Do any of you happen to know of anyone who goes through which childhood vaccines are best, weighing concerns people raise against likelihood and severity of disease? My immediate searches just bring up either government sites or similar, and extreme skeptics, which is not helpful.

It might be worth letting your friend know it doesn't have to be vax or not. I found the early childhood vaccines to be a slam dunk in terms of risk vs illness, but I wasn't thrilled with the schedule. We did one vaccine at a time. It meant more doc visits, but that wasn't a problem for me and the ped. was fine with spacing them out.

I felt like it was a case of comparing extreme and unlikely scenarios. Complications of the vaccines vs chance of getting the thing if not vaccinated. For cases where there is some kind of herd immunity the individual calculus vs the government calculus are obviously going to be different.
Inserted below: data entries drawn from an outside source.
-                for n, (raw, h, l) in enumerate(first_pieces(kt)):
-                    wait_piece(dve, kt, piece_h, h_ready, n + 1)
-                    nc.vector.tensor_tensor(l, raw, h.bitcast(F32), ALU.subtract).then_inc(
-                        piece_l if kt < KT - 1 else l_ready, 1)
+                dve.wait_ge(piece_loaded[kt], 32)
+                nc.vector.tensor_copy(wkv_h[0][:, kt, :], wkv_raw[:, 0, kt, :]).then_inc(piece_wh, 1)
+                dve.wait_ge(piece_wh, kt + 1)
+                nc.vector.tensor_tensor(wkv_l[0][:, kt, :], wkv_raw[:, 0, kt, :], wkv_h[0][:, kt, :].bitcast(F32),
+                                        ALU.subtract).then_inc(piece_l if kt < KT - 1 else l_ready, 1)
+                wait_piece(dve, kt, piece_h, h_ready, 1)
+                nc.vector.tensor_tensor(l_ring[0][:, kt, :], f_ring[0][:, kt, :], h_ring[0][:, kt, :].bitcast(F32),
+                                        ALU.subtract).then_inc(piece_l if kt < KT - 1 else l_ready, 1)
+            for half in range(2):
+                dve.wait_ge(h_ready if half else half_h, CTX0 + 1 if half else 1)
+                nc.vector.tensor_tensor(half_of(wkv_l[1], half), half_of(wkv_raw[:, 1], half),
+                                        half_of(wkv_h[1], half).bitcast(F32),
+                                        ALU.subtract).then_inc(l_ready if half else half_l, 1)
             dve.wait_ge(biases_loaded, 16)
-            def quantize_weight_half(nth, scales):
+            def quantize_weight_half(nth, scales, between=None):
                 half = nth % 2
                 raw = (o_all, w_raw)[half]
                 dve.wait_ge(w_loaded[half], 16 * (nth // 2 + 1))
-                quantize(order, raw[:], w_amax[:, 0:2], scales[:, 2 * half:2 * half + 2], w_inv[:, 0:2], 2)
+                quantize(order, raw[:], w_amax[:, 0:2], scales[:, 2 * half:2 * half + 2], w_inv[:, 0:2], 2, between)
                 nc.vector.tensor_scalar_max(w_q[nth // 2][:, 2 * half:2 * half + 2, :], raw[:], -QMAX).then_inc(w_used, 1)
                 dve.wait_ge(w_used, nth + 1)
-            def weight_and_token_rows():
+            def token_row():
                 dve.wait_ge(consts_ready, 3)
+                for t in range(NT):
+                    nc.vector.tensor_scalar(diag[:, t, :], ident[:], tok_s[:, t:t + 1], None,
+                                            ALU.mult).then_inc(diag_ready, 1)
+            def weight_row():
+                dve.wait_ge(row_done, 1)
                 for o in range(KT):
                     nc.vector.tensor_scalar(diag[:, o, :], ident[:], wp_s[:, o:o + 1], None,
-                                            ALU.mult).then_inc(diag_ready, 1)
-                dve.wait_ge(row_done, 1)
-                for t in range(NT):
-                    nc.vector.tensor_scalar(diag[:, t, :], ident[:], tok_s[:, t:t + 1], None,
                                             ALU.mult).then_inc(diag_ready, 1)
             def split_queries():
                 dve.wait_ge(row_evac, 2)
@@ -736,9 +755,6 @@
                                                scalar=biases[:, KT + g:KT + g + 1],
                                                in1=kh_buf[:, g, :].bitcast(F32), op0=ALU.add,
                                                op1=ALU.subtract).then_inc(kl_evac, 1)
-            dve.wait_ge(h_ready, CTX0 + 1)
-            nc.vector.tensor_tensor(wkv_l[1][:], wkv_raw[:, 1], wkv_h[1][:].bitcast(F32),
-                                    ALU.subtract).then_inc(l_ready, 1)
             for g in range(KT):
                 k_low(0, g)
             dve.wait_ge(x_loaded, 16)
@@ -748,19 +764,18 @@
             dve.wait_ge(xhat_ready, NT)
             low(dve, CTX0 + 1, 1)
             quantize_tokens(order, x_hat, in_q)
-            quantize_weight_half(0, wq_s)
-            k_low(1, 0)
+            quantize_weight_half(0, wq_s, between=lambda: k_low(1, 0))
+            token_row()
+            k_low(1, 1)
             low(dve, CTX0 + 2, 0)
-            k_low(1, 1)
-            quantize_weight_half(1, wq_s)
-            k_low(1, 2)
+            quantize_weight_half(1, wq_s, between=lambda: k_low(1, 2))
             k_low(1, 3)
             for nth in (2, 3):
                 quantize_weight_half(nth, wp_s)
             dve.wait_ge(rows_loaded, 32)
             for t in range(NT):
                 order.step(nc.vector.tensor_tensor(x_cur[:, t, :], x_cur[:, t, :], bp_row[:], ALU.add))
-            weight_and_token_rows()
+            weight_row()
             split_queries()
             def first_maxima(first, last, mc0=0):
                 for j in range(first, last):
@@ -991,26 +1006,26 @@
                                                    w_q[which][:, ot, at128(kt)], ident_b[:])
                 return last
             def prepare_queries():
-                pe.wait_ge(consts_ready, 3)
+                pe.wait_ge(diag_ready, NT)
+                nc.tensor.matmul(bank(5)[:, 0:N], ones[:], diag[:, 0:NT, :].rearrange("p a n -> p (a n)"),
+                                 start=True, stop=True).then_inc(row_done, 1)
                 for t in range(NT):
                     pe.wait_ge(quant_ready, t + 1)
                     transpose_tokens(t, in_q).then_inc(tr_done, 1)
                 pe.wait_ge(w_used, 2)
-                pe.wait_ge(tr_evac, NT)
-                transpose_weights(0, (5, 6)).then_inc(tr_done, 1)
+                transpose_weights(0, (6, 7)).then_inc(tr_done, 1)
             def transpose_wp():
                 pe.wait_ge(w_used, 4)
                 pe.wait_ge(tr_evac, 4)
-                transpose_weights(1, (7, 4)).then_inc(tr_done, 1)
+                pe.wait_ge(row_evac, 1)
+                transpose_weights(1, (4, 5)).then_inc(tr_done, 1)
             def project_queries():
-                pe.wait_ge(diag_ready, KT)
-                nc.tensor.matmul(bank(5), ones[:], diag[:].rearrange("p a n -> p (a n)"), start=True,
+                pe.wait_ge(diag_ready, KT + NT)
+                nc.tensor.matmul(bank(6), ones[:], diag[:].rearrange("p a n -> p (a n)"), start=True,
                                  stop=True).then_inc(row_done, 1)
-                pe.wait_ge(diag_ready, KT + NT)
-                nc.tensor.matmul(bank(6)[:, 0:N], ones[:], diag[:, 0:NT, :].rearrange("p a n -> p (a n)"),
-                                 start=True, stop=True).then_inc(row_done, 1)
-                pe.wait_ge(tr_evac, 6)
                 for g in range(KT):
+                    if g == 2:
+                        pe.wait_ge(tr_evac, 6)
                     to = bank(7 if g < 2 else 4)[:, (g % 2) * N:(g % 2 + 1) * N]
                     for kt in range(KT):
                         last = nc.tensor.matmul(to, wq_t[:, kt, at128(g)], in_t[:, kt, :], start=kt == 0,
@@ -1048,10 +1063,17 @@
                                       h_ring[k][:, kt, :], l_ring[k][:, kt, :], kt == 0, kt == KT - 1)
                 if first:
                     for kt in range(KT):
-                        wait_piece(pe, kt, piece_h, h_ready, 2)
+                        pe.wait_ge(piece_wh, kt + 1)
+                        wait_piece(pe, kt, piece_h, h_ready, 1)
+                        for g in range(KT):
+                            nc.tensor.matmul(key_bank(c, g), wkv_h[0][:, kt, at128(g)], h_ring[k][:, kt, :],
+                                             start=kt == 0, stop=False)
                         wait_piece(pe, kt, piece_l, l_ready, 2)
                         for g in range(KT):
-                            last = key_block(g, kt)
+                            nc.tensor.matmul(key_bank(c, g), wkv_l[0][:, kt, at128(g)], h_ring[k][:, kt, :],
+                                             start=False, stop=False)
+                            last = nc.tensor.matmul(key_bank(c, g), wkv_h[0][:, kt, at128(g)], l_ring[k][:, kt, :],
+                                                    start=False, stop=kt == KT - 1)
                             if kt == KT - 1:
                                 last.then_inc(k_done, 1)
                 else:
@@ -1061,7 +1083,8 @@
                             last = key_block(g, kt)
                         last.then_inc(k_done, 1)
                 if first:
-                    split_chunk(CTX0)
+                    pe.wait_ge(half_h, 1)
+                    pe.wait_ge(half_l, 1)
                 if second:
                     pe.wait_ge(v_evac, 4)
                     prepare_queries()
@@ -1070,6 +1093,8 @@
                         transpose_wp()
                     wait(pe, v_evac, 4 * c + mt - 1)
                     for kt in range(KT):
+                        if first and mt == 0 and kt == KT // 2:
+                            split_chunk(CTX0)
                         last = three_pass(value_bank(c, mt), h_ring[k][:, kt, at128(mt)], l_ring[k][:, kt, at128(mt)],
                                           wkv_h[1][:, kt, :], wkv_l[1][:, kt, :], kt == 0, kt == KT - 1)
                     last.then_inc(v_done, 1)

Mostly I'd suggest worrying less until you actually encounter something. Its hard to tell a new parent that. Encourage them to have more kids after the first one. By the third one they should be less concerned.

Someone needs to hire Scott to write "20 childhood illnesses The Jews don't want your child protected from." He's pretty good at those, and there's a legitimate hippie-bashing angle you could take to avoid turning people off.

It's unfortunate that 99% of public health writers can't help sneering at their audience.